Somos nosotros mismos nuestra mayor riqueza. De cómo trabajemos dependerá la dignidad con que vivamos. Aunque no seamos conscientes de ello, dependemos mucho unos de otros. Los miles de seres humanos que cooperan de alguna manera a que yo viva y pueda desarrollar mi vida son también mi riqueza. A nuestros padres les debemos la existencia y a todos los demás, la subsistencia.
Para que uno pudiera calibrar el alcance y la hondura de tan sólida certeza tendría que ser capaz de imaginar, por un lado, que ha venido a este mundo por magia, sin la intervención de nadie, y, por otro, que vive en él completamente solo. Sería la única manera de saber a fondo lo que vale un ser humano a nuestro lado. La soledad es corrosiva y, de prolongarse, nos tritura como carcoma. No somos rocas, ni árboles, ni caracoles. Necesitamos conectarnos y empaparnos de humanidad.
Llegados a este punto, podríamos preguntarnos cómo sería nuestro mundo si los seres humanos no nos hubiéramos dedicado a destruir con tanta cerrazón lo que otros, con paciencia y esfuerzo, nos han legado como patrimonio. Seguramente sería el nuestro un mundo paradisíaco, de puro gozo y complacencia. O puede que no, porque, siendo uno providencialista, tiene que admitir que las cosas suceden siempre de la mejor manera posible al depender de la voluntad divina, por inescrutables que resulten sus designios. Es posible que los contratiempos y los sufrimientos sean el mejor camino para sacudirnos de encima la placentera pereza que habitualmente nos invade y catapultarnos a la plenitud humana.

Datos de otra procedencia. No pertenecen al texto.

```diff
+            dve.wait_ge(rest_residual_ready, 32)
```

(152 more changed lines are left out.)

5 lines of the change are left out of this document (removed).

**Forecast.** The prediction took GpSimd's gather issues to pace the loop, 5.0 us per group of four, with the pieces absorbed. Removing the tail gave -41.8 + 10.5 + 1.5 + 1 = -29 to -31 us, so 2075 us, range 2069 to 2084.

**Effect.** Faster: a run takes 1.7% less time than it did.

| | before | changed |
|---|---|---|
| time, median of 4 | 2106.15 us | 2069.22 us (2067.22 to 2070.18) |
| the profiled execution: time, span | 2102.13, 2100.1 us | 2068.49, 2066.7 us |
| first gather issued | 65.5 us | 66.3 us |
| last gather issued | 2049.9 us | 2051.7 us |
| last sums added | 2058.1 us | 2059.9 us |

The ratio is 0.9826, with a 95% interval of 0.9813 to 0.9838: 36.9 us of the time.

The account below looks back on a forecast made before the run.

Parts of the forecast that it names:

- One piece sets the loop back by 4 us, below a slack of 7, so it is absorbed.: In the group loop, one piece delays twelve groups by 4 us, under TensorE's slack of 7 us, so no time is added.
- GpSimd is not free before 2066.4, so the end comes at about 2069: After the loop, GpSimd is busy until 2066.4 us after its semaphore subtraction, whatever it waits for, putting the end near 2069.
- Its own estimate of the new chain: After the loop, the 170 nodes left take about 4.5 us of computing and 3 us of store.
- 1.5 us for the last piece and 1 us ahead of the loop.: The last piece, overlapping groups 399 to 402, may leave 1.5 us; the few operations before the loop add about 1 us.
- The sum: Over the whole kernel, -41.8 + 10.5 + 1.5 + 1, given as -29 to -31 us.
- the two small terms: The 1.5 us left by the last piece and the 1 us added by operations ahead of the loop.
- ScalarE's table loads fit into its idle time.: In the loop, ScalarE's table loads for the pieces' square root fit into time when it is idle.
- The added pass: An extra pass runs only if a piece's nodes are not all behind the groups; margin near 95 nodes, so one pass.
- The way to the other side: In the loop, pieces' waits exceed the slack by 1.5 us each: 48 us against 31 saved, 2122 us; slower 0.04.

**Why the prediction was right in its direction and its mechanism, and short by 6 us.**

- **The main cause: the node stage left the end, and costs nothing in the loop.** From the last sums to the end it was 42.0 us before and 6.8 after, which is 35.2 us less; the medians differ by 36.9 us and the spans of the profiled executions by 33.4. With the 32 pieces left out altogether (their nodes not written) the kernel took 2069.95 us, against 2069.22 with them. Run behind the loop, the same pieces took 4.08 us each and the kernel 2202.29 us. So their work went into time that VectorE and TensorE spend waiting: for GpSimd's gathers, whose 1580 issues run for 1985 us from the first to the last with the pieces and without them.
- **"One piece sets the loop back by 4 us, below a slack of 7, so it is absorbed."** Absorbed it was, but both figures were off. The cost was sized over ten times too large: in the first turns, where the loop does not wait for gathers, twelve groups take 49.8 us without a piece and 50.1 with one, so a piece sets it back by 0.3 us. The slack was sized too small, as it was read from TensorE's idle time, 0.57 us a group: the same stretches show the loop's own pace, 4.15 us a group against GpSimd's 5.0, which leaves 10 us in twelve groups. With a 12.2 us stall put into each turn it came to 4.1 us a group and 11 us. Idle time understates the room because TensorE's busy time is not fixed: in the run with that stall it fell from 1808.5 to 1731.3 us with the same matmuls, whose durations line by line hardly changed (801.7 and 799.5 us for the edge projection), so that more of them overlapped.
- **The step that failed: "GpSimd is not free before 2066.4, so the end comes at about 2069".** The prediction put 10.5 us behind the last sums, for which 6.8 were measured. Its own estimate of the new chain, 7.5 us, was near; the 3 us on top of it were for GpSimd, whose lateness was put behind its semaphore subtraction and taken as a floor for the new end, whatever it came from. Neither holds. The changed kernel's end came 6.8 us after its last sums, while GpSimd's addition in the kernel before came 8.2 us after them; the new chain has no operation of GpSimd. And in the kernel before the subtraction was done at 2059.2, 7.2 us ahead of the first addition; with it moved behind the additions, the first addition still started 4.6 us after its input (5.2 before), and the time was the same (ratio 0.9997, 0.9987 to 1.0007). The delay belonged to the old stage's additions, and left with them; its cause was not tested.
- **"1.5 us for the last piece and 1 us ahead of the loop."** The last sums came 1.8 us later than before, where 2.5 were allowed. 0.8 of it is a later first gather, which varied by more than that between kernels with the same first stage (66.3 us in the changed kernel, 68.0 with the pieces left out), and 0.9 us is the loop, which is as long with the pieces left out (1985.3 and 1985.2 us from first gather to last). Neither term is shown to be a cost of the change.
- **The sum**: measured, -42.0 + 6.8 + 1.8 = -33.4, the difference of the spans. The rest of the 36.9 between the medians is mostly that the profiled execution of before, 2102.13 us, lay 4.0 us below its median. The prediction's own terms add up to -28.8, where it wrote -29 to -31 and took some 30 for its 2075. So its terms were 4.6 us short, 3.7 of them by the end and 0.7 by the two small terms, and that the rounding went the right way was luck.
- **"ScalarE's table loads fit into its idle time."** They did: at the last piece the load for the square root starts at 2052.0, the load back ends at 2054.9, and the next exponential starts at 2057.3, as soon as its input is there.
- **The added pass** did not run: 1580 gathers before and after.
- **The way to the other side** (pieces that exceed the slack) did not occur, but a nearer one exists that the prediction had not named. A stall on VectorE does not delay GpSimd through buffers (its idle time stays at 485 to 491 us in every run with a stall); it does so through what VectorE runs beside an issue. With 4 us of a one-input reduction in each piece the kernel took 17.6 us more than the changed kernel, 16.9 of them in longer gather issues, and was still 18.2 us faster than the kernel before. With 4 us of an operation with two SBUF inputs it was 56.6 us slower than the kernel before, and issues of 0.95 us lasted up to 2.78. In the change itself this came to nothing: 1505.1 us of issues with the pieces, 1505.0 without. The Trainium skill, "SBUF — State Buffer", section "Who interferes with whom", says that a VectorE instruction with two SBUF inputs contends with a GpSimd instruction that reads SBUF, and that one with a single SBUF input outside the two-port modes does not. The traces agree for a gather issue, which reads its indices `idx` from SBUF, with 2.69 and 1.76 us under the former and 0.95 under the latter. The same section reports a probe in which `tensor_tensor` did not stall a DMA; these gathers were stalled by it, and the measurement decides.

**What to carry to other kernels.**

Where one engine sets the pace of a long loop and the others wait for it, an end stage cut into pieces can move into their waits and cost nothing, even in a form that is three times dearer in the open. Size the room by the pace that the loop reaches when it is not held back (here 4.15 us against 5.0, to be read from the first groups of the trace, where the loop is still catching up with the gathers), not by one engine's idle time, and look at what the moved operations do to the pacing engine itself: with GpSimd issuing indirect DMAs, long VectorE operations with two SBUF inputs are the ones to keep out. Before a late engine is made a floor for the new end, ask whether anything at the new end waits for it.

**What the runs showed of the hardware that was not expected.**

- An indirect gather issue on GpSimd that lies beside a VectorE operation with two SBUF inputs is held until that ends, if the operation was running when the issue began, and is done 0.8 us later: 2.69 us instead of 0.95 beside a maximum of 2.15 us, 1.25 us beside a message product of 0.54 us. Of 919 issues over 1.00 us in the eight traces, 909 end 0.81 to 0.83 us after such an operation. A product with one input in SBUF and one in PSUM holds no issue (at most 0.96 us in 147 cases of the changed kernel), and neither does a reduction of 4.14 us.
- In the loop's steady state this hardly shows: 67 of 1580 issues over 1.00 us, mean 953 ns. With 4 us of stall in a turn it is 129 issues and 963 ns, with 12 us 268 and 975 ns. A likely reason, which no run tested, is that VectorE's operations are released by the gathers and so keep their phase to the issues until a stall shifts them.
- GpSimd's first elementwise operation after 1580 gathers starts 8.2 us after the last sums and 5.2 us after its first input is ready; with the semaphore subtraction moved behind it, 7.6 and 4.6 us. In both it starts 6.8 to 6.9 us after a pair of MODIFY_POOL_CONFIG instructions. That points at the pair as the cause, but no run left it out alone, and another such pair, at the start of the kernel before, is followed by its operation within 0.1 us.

La dinámica de vida y muerte a que necesariamente estamos sometidos confiere a la muerte la función de realzar la vida, lo mismo que el dolor emplaza el gozo, la enfermedad valora la salud y los problemas activan potencialidades. No hace falta ser un lince para darse cuenta de que las guerras y los desastres naturales, que nos arrastran a situaciones límite, nos fuerzan a emplearnos a fondo en la reparación de los daños sufridos.
La fuerza del perdón
Frente a los desastres naturales solo cabe resignación y reacción rápida, pero, frente a los daños causados por nosotros mismos, tan frecuentes incluso en el seno de las comunidades pequeñas, el perdón sincero debería ser moneda habitual de cambio. El perdón aligera el peso de quien lo da y provoca la reacción reparadora de quien lo recibe, razón por la que es seguramente la mejor y más dulce venganza por la ofensa recibida o por el daño sufrido.
De elevar el concepto de familia a toda la humanidad, podríamos sacar de esas hermosas palabras conclusiones sobre las políticas y las relaciones humanas. Mil veces llevo dicho que no existe el pecado por la suprema razón de que no tenemos capacidad para ofender o rechazar a Dios, pero sí que podemos ofendernos unos a otros y causarnos daño incluso a nosotros mismos. Dios nos perdona incondicionalmente las ofensas y los daños que nos causamos unos a otros. También en eso debemos imitarlo. El bálsamo del perdón debe aplicarse a cada una de las quiebras de palabra o de obra que se produzcan en nuestras relaciones con los demás o con nosotros mismos.
Seguro que lo más difícil es perdonarse uno a sí mismo, pero debemos ser lo suficientemente humildes para hacerlo. Perdonar allana los caminos de las relaciones humanas y, en el caso de uno mismo, afianza la autoestima, tan necesaria para aguantar el “duro bregar” (Unamuno dixit) de la vida. Para que un alcohólico y un drogadicto inicien un proceso de regeneración, ante todo deben perdonarse a sí mismos.